Avinode Group
- Industry: Business aviation
- Founded: 2002
- Headquarters: Gothenburg, Sweden
- Key people: Oliver King, CEO

= Avinode Group =

Swedish technology company

Avinode Group is a Swedish B2B technology company focused on business aviation. It specializes in operating the Avinode Marketplace, an online marketplace for private air charter.

== History ==
Avinode was founded in 2002 by three Chalmers University of Technology graduates - Niklas Berg, Per Marthinsson, and Niclas Wennerholm. At this point in time, operators and brokers relied primarily on phone calls and faxes to source and schedule aircraft. Berg, Marthinsson, and Wennerholm created an online marketplace called the Avinode Marketplace, which quickly gained traction. In 2010, Avinode acquired its US marketplace competitor, CharterX. In 2014, Avinode was acquired by World Kinect Corporation. As of 2018, an average of 7,000 aviation professionals use the system daily, approximately 3,200 aircraft are listed in the marketplace, and nearly 300,000 flight requests are processed monthly. Roughly 80% of professionals in the business aviation industry use Avinode Group products. In May 2024, the acquisition of Avinode by CAMP Systems International, Inc. took place, in turn a subsidiary of the Hearst Corporation.

In April 2026, SVT said that Avinode was being used by Russian elites, including oligarchs, to avoid sanctions imposed following the 2022 Russian invasion of Ukraine. SVT's investigation included posing as a sanctioned Russian citizen, they were then contacted by Russian brokers who confirmed that they were using Avinode. According to lawyer Alexandre Prezanti, the company being aware of services being provided to Russian customers would constitute a violation of EU sanctions. Avinode declined an interview with SVT and responded via email to some of its questions, saying the situation was the result of a single employee.
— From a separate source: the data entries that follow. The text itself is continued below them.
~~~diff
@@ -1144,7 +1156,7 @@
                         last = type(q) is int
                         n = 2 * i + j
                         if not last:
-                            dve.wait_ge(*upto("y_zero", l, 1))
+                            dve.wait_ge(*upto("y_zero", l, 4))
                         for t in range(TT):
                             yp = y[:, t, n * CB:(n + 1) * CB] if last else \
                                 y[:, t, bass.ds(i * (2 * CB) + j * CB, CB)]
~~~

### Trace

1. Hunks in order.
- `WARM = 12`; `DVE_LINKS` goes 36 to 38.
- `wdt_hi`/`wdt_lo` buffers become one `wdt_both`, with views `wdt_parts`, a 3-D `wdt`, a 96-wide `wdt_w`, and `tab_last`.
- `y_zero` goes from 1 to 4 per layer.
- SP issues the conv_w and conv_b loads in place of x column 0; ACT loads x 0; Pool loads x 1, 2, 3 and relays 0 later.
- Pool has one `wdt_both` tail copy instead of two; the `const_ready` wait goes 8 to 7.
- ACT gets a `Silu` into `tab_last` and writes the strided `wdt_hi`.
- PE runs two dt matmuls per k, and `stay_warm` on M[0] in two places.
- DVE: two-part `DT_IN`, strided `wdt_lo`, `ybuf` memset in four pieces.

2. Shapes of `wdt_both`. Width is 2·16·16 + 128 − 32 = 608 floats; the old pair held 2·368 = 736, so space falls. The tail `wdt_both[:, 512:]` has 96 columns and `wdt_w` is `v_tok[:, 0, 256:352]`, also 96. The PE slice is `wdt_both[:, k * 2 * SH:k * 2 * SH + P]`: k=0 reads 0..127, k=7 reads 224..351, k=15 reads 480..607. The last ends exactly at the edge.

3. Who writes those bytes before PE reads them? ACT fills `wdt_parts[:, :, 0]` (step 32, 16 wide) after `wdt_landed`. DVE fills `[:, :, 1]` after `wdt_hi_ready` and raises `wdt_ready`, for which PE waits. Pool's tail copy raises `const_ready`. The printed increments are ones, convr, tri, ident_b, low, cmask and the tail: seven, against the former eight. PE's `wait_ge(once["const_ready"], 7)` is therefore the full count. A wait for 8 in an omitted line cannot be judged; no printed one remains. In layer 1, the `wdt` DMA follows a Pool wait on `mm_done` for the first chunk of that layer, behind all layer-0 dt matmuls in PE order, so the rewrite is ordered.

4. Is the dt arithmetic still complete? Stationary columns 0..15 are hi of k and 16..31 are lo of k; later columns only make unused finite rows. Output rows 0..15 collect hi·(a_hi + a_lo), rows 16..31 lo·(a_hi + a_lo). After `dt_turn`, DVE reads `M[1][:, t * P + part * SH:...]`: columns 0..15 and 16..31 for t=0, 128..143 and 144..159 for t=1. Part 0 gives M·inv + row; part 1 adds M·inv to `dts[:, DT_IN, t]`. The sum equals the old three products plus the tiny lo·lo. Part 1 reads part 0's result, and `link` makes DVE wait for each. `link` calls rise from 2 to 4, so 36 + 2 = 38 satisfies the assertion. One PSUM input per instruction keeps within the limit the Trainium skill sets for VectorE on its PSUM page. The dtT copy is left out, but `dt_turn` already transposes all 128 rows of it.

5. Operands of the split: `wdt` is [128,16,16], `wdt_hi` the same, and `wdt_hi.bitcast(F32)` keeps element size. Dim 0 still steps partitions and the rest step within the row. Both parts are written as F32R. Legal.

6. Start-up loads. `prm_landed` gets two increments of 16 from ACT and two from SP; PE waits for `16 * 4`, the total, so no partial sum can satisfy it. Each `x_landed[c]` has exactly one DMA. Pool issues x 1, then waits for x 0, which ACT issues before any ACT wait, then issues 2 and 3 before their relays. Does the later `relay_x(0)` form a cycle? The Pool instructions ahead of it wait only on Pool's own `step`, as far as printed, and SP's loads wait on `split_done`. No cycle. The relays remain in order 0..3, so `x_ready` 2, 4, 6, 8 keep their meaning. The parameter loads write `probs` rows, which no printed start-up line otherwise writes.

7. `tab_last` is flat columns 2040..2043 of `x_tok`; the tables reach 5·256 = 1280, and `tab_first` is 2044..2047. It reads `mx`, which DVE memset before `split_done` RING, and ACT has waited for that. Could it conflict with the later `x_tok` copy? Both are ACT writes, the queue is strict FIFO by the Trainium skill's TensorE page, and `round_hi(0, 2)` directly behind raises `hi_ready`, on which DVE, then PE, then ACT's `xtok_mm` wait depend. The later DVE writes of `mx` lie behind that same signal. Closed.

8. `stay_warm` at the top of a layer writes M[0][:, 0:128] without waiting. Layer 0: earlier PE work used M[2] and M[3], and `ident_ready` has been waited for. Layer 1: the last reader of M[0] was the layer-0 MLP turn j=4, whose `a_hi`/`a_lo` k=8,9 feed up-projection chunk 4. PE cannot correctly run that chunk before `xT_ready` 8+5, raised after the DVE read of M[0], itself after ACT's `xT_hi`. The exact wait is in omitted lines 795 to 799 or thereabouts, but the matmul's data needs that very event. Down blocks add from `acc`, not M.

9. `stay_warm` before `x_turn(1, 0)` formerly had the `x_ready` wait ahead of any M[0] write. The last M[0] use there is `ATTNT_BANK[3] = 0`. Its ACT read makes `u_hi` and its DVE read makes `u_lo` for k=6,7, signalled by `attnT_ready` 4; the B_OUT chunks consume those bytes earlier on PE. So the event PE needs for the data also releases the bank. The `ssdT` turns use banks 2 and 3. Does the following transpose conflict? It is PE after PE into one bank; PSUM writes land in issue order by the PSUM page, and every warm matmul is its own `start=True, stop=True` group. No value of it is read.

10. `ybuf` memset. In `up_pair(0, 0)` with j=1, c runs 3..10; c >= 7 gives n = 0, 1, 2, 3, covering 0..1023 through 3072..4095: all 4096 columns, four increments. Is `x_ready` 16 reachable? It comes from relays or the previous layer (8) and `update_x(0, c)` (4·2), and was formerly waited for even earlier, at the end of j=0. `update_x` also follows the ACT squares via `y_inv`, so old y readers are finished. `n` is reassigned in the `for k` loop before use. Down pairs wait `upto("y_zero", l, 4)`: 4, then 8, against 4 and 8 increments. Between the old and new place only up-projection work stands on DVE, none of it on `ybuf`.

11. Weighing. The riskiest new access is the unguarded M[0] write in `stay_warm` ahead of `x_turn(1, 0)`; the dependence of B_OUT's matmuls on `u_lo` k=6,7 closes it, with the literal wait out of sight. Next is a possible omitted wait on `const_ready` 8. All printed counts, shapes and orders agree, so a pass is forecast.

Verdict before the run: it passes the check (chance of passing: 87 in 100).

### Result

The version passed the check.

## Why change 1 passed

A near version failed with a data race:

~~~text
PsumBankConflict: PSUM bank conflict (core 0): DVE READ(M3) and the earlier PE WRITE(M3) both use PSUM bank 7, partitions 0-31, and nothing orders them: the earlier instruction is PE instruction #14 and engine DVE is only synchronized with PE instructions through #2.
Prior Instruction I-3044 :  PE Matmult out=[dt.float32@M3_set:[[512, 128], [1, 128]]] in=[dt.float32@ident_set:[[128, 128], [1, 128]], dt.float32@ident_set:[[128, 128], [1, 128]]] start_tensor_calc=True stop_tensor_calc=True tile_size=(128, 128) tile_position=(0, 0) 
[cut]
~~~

== Suite of applications ==
Avinode Group consists of three applications serving different groups and purposes with business aviation.
- Avinode connects the services of operators and brokers globally, enabling buyers to search for trips, request quotes, and communicate with sellers.
- SchedAero, the web-based software for fleet operations, was launched in 2012. SchedAero serves operators and private flight departments as an online system for aircraft and crew scheduling, quoting, regulatory compliance, and maintenance.
- Paynode, launched in 2016, is a digital payment platform developed specifically for the air charter industry.